Monday, June 14, 2010

down for maintenance


i've been drawing crap like this for years without forming an idea about what it is i'm actually doing. it only recently swelled up into my consciousness (after years of pkd input, the introduction of donna haraway to my reading lists, and listening to janelle monae on repeat for 2.5 weeks) that i'm drawing the dismantling of human beings as if they were machines. and so what if they were? and who's to say that they're NOT? asking questions about what it means to be human through the analysis of androids/machines/robots/dolls is hardly revolutionary. or unique. but, in my humble opinion, it also never ceases to be INTERESTING.

there's one more thing to add to the list of catalysts: mannequins.

i've recently had the misfortune of running into the phrase "uncanny valley" a disturbing amount of times because i take pictures of mannequins in a mental hospital setting. everyone wants to talk about these damn mannequins. and i have no idea why. obviously i find them interesting, or i wouldn't have taken the pictures. so the first question is: why did i do that? well. they're disturbing! a pile of mannequin parts stuffed into a bucket in the basement of a 140 year old mental hospital begs to be photographed. but does it matter where they are? not really. if i found such a bucket in the basement of macys i'd take a picture of them too. so it's them. not their location. why pops up again.

and the answer, i believe, lies in a quote from a movie: "even a doll can seem to have a soul."

all those discarded, possibly souled, corpse mannequins. they creep you out because they could be you. well, here's the shocker ladies and gentlemen: you won't be so lucky. you are going to die. and you will decompose in the ground or get burnt to a crisp in some funeral parlor's basement oven. you're not going to stick around as long as those mannequins. they're gonna outlive you. contrary to the hallucination you've built up, you're not tied to history and you have no link to the future. i don't care how many children you have. they aren't you. YOU are going out like a candle. maybe you've got 50 years. maybe you have 5 minutes. either way, you're toast.

that's what I think of the uncanny valley. the puppets raise up in us something from our deep, wet unconscious... the fact that we are limited. we don't like them because they're NOT. we stare at them and wait for them to DO something. take some creepy action. because we've learned that immortality breeds malevolence. look at the christian god. he sure is a bastard. he'd probably be a better entity if he could just. fucking. die.

that would explain jesus within a context i find interesting. but that's a whole other tangent.

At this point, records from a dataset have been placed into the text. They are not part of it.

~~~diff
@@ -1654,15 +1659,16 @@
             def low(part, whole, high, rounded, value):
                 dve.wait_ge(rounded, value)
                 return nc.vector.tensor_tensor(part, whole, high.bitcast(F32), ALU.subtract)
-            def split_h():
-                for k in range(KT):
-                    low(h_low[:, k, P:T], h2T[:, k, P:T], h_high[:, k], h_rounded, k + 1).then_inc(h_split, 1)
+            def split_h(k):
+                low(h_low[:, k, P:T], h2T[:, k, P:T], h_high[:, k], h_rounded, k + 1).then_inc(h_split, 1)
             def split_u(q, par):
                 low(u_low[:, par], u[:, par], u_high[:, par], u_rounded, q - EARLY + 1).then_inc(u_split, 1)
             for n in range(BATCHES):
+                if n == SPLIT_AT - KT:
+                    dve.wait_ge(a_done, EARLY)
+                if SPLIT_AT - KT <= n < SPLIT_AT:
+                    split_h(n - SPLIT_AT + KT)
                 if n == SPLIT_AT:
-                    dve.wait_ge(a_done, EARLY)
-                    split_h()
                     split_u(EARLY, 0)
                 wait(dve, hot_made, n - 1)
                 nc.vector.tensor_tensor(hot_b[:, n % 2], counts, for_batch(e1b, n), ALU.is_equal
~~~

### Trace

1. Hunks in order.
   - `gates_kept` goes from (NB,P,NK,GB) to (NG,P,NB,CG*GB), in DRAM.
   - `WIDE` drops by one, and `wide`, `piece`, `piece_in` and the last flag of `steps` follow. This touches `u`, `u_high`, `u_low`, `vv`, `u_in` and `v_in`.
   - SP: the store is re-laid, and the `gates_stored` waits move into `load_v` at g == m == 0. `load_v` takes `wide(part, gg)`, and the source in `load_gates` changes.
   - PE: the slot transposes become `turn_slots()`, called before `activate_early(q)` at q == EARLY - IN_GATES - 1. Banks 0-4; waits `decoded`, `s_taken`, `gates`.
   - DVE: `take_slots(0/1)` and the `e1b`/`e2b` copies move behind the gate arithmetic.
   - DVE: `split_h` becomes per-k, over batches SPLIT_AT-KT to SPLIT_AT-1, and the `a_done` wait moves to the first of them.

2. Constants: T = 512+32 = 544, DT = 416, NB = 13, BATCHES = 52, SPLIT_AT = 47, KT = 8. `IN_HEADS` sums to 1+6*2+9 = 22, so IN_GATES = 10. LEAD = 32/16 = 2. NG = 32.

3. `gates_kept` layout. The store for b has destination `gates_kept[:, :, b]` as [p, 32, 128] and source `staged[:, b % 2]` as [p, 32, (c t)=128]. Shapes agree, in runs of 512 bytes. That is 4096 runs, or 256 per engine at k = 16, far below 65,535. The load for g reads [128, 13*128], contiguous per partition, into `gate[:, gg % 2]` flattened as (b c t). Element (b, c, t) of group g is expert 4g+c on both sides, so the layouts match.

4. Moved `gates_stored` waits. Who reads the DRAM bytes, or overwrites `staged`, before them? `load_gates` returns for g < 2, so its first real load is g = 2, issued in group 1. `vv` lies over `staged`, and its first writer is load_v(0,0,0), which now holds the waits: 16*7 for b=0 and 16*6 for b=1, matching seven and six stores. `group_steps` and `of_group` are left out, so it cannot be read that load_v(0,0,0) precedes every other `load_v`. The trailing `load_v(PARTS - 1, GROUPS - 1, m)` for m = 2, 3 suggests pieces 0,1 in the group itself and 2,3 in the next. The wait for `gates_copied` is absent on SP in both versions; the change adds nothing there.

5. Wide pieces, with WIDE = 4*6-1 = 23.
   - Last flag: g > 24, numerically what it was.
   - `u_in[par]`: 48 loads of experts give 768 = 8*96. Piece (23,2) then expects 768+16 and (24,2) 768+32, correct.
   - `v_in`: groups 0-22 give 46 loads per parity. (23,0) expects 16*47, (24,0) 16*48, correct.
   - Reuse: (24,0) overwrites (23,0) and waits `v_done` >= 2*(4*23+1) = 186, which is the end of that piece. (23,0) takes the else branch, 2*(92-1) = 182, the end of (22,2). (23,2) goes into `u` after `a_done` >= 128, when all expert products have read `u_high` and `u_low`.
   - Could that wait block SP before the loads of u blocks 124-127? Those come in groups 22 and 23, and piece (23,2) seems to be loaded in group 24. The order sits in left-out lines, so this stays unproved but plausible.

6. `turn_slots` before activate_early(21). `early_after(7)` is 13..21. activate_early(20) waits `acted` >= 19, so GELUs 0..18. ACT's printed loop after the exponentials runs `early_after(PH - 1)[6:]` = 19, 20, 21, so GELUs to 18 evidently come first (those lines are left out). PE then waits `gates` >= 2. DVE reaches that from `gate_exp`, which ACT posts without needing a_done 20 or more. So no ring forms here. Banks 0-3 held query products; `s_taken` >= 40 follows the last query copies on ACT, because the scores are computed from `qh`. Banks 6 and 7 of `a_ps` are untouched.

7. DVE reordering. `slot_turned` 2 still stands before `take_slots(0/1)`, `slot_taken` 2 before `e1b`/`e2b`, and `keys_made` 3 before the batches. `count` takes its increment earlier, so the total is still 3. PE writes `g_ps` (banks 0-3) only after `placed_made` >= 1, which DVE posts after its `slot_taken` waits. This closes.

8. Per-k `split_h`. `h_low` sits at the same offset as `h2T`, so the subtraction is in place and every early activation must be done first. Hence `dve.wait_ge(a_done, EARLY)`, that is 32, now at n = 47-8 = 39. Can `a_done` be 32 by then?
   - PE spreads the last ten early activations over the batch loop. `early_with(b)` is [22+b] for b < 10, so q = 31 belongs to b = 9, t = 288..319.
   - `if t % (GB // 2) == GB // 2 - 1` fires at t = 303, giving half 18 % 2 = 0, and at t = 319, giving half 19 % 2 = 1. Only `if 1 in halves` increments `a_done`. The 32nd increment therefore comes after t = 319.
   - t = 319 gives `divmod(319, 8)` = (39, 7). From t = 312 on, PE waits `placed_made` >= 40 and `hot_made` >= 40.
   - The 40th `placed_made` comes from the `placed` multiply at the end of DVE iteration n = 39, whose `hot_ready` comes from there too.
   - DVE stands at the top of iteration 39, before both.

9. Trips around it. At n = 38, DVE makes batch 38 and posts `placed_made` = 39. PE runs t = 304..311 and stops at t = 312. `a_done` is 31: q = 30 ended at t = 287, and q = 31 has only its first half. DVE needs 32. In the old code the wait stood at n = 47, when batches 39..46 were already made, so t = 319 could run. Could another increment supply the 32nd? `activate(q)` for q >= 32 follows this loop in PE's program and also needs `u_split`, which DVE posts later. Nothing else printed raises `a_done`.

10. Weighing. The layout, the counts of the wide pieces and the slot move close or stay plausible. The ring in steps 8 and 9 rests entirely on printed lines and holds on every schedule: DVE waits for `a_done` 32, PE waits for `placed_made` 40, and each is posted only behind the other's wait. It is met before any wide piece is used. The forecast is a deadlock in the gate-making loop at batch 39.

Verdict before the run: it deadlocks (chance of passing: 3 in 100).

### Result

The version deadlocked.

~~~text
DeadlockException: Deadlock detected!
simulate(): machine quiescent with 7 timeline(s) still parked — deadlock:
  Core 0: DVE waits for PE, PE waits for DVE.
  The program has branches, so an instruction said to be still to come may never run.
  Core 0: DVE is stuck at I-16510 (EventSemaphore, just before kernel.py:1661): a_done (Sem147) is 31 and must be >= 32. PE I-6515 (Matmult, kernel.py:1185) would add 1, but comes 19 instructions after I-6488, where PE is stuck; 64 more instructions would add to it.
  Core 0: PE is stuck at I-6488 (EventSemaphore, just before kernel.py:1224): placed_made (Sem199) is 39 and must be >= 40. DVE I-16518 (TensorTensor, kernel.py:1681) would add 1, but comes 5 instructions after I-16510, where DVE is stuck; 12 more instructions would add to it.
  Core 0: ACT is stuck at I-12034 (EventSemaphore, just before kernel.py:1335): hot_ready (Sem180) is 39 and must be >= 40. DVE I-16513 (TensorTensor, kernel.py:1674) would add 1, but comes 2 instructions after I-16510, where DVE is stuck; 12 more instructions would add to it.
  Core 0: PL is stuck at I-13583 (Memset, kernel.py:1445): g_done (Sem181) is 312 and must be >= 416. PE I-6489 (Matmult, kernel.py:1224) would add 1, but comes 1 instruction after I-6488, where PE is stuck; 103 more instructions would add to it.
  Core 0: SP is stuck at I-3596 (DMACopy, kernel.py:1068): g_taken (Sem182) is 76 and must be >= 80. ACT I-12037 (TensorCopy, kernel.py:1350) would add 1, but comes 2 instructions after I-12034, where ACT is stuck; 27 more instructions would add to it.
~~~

back to robots/mannequins/androids/dolls/machines and the human as inhuman. or the inhuman as human. the question is not inherently disturbing and therefore the aforementioned valley can take a flying leap as far as i'm concerned. the point is not to indulge the reaction, it is to explore it. and to consider, if only for a moment, that you, me, everyone else, is nothing more than a machine. all full of wetware and unexplained emergent consciousness. we can be broken, we can be transcendent, we can be nothing, we can be universes. the definition of humanness, the definition of real, the definition of existence... all of them can be tossed around on the bitparts of machinery.

through this, i hope to (for myself, with no hopes of influencing anyone else), work through why i am not special. or why i am. or why you are. the ways in which we all move through the world we call real, even when it is not. why are we broken? what can we do? where are the right pieces? what are the steps? what is the convergence of magic and machinery? the hardware and the soul? all these things. for what it's worth.

that's why i'm calling these pieces human/inhuman.

and that is all.

9 comments:

Craig Eliason said...

neo-de-Chirico!

Aaron said...

yeah you really do need to read that book we were talking about wed. Its right along those rant lines :)

Candy said...

When I worked at the Mall of America I would have to go into the basement sometimes where the stores had storage spaces in wire cages. I always had to pass Victoria's Secret's cage, which was stuffed with whole and partially dismantled mannequins. You would have liked it.

Sara said...

oh man. i love de Chirico.

victoria secret mannequins in cages... that just begs for a feminist analysis. beautiful.

Anonymous said...

http://bit.ly/9Qihv7

Anatomical tattoos - think a few people have committed themselves corporally to your observation.

Rutger Hauer was so good in Blade Runner... (Reggie)

Sara said...

he also got the best line of any android in film: "i want more life, fucker."

Sara said...

(as seen here: http://www.youtube.com/watch?v=VjbAgwdBaTI)

... said...

Whoah, just finished reading the textage. Good one, that.
There needs to be another mixed-media Dolly, sometime inna future...

Oy said...

...and so, Mr. Data, you begin to understand our human condition.